Há povos mais etnocêntricos, fechados, e imperiais, e como tal "preconceituosos"... Há outros, mais "abertos", talvez por necessidade... O português, encurralado entre o Atlântico e Castela, teve que se fazer à vida e dar a volta ao mundo... Como eram poucos, os portugueses tiveram a "humildade" de reconhecer que precisavam dos outros, negociar,fazer alianças, etc...
Todos precisamos uns dos outros... Mas relações de demasiada dependência não ajudam... Veja-se historicamente a nossa relação com os ingleses, sobretudo do séc. XVIII/XIX para cá...
Na minha opinião, racismo nasce não só de relações de poder demasiado assimétricas, como também do medo, do desconhecimento, da ignorânica, da arrogância e, claro, da estupidez...Mas também do desconforto, da competição, do conflito, da luta por recursos escassos (como alimentos, água, território, etc.)...O racismo é uma coisa muito animal, mas também algo de ecológico: a perceção de que o "outro" está a invadir o meu espaço...
Bolas, somos todos primatas, predadores, territoriais e sociais...Todos os animais são territoriais...Não basta exorcizar o racismo, é preciso compreender a sua etiologia, processo, construção, sintomas, consequências... E sobretudo saber encontrar soluções. Como saber fazer o diagnóstico, e depois saber preveni-lo e combatê-lo...
O número de bebés sem nome de pai nos resgistos de nascimento também é alto em Portugal, não obstante a legislação existente não permitir o registo de crianças com "pai incógnito" desde 1977. Sempre que o nome do pai não consta na certidão de nascimento, o Ministério Público é obrigado a instaurar um processo de averiguação da paternidade.

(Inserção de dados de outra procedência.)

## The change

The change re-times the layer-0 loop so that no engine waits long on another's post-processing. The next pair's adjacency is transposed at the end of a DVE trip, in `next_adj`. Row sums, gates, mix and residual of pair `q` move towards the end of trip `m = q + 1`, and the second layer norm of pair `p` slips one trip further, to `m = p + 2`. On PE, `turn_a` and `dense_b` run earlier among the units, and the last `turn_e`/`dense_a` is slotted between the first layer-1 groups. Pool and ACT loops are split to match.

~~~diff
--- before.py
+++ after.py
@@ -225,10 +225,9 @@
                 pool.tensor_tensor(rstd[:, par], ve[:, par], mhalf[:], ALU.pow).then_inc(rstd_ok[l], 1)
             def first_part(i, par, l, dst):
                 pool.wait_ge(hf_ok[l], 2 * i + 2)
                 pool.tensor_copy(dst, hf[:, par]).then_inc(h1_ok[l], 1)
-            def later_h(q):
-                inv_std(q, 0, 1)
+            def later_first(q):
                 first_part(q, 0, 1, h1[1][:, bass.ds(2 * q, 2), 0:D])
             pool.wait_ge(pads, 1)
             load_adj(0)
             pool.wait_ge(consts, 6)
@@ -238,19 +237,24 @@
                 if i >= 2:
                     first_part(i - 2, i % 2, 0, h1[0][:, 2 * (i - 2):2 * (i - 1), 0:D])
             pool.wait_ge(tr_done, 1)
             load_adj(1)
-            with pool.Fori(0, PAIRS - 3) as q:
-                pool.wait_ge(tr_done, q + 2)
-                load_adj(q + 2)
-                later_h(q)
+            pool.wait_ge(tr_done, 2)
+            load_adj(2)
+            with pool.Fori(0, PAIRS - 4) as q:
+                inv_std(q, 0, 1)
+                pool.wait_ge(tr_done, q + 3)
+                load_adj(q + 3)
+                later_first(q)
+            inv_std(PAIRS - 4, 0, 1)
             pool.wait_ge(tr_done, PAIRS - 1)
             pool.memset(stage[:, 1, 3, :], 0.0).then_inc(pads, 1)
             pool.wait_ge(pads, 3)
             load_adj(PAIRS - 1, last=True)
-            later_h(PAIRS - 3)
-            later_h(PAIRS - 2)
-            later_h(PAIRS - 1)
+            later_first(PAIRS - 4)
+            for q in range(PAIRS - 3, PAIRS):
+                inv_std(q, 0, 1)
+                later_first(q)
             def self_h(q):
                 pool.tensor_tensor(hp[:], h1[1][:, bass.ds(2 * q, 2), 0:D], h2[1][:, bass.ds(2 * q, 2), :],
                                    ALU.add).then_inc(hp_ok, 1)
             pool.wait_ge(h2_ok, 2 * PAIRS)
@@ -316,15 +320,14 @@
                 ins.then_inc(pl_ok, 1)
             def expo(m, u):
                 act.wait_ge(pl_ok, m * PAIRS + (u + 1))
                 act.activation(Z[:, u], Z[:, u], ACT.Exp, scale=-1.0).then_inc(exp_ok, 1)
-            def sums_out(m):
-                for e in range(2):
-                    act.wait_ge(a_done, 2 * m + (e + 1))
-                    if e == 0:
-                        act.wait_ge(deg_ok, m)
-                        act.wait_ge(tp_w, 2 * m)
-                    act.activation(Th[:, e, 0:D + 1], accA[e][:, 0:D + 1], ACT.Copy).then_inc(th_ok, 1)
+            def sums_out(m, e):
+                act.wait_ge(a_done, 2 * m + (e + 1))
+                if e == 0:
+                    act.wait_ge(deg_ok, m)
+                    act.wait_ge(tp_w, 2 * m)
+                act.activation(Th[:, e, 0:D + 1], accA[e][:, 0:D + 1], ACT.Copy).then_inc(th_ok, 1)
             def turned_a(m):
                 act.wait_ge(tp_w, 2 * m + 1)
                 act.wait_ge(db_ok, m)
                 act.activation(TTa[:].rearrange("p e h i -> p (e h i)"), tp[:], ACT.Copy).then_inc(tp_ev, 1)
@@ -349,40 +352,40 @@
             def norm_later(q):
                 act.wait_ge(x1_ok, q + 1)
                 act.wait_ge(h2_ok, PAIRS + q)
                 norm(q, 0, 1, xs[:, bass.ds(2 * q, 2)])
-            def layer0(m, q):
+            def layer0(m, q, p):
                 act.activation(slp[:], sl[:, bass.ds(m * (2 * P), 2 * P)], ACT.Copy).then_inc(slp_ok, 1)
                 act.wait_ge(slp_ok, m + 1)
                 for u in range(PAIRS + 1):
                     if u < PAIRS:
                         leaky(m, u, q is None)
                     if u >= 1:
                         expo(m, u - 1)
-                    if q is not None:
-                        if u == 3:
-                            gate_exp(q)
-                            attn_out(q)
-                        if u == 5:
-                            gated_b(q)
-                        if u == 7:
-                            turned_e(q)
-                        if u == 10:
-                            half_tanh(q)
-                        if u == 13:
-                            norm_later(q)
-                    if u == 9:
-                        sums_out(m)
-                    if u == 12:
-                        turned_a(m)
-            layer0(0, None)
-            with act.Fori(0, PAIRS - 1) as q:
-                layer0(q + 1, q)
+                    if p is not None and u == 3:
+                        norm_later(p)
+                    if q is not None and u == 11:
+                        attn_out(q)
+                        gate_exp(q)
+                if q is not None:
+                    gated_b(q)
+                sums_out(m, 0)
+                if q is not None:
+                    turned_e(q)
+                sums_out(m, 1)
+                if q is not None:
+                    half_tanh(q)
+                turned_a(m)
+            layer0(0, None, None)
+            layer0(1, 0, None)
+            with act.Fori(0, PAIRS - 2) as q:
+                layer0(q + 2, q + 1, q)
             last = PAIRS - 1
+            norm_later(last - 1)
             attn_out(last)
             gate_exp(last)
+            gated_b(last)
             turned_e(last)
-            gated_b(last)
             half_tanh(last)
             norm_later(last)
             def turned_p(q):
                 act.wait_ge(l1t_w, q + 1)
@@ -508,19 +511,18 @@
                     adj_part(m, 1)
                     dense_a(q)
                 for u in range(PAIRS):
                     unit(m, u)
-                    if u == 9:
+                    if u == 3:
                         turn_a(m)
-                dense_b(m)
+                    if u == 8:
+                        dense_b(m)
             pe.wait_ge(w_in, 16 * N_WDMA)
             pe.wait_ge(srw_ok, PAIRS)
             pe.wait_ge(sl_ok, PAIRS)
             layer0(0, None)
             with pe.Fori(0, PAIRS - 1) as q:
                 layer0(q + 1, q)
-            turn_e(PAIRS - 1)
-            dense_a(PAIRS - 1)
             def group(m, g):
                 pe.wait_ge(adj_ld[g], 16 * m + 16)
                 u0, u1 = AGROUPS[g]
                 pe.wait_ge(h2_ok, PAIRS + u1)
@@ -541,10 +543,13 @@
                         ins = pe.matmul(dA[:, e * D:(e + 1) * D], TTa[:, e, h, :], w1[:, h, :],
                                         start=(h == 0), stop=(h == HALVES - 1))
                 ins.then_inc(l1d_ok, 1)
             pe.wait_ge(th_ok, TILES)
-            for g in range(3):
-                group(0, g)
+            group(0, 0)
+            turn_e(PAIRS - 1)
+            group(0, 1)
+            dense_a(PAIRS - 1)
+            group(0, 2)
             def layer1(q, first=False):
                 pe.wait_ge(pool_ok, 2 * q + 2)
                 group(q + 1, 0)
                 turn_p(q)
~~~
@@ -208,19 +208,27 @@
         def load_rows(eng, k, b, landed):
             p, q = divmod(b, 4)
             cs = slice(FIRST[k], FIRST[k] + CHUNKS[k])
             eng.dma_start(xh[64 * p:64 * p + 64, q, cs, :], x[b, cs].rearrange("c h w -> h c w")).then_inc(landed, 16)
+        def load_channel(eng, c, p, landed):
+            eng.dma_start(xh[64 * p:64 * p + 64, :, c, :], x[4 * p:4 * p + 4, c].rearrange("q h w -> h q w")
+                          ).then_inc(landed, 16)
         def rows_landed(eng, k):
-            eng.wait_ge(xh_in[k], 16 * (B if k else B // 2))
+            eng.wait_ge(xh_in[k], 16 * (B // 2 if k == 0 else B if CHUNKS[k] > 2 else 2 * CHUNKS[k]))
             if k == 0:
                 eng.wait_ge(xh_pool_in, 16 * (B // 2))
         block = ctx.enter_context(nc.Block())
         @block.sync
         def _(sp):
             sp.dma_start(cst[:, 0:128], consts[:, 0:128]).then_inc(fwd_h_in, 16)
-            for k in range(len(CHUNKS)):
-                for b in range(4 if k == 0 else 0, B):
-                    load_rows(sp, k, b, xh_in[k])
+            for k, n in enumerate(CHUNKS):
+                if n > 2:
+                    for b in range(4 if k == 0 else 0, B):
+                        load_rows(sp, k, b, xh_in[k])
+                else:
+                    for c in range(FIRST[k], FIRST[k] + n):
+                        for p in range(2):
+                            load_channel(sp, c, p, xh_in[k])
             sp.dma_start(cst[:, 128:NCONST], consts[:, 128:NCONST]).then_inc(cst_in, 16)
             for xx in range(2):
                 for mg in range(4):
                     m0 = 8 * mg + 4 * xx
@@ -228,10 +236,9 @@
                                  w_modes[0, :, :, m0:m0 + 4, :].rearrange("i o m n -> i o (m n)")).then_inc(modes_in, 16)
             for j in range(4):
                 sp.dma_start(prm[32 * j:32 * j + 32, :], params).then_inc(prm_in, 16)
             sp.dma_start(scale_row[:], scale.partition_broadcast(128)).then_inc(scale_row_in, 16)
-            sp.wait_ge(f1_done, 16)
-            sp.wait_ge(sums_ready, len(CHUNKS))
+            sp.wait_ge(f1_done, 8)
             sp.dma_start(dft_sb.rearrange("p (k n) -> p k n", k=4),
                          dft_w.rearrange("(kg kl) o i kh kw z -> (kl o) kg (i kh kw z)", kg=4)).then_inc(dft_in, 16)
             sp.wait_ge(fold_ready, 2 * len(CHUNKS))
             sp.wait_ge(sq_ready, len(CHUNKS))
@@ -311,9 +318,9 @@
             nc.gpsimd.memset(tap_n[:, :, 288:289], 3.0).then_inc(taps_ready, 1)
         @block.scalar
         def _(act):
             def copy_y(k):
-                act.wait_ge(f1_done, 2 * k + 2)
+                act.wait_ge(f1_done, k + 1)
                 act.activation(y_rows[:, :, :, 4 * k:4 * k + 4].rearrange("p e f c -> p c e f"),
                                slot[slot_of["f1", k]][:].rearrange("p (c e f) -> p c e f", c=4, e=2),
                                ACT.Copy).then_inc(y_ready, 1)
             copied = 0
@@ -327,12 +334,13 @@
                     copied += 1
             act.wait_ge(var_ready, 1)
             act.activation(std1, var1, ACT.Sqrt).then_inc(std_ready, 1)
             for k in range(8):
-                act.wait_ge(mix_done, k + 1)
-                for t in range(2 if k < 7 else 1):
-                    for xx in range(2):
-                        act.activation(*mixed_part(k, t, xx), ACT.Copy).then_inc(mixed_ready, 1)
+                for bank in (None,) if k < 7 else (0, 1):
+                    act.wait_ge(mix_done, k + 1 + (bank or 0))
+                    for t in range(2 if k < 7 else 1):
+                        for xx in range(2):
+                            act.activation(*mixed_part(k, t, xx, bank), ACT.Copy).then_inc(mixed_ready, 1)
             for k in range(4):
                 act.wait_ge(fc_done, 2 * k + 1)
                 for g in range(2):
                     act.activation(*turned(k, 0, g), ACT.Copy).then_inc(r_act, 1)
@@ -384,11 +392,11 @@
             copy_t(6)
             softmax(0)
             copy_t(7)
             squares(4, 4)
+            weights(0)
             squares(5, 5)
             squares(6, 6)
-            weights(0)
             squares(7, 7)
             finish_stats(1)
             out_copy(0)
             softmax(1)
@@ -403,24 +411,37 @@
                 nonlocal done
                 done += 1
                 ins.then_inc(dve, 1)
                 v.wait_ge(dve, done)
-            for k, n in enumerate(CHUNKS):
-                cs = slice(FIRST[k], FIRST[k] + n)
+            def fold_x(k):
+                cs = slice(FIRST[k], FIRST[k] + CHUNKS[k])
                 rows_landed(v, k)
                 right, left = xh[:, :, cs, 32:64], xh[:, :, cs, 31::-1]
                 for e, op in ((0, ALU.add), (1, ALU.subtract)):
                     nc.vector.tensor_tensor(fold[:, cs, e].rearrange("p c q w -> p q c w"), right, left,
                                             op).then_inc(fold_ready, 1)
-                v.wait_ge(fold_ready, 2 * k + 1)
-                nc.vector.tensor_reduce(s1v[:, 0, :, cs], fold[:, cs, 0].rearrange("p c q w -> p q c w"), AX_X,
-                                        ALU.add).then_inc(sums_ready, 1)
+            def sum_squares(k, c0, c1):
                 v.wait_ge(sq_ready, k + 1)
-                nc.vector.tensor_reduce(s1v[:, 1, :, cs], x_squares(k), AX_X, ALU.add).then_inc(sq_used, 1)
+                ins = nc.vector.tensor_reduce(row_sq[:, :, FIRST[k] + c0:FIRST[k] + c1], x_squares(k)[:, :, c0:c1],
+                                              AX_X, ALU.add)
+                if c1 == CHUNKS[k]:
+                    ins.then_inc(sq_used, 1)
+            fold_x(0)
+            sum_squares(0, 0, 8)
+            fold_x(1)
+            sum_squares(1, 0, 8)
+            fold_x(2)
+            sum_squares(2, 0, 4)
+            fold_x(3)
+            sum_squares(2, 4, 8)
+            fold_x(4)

Mesmo assim há também centenas de casos de "filhos do vento":
2020 519 | 2021 820 | 2022 730
Razões:
(i) falta de informação ou recusa da mãe (não sabe quem é o pai, relações ocasionais, alcoolismo, ou situações de violência, etc.; ou não quer identificá-lo);
(ii) progenitor não quer assumir a paternidade (por estar casado ou outras sitruações como famílias homossexuais, procriação medicamente assistida, etc.);
.(iii) outros fatores sociais e comportamentais (aumento das relacões ocasionais, recurso de mulheres à procriação medicamente assistida, famílias monoparentais e reconstituídas, etc.);
(iv) quadro legal e institucional (não encontrando o progenitor, apesar dos testes de ADN ebtrevista à mãe, investigação, etc.,) o Ministério Público arquivo o caso;
(v) procriação medicamente assististida e "barrigas de aluguer" (ou gestação de substituição): também não se regista o nome da doadora neste caso, mas são raros os casos de registo sem nome da mãe.